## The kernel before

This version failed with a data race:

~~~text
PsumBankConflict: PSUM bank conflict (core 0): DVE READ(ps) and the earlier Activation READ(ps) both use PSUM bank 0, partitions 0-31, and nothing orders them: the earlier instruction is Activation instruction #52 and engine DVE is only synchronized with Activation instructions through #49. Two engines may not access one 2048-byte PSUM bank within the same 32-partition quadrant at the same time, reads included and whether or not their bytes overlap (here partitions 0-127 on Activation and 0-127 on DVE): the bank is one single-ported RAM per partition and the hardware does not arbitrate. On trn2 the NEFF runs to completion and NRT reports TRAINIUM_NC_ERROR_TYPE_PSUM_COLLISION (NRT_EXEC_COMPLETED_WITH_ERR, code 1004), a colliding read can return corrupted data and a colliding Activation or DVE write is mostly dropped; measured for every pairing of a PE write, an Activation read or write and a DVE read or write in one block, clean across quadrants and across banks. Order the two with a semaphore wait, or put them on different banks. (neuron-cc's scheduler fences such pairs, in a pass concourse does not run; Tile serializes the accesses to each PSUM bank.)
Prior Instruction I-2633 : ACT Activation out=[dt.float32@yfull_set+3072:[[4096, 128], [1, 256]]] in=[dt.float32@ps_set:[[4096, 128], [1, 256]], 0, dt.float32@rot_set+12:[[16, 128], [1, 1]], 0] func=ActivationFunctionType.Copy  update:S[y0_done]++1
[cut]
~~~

**********

Work order: Provide only the count of lines in the records above that hold the word "data".

Exercise result: 2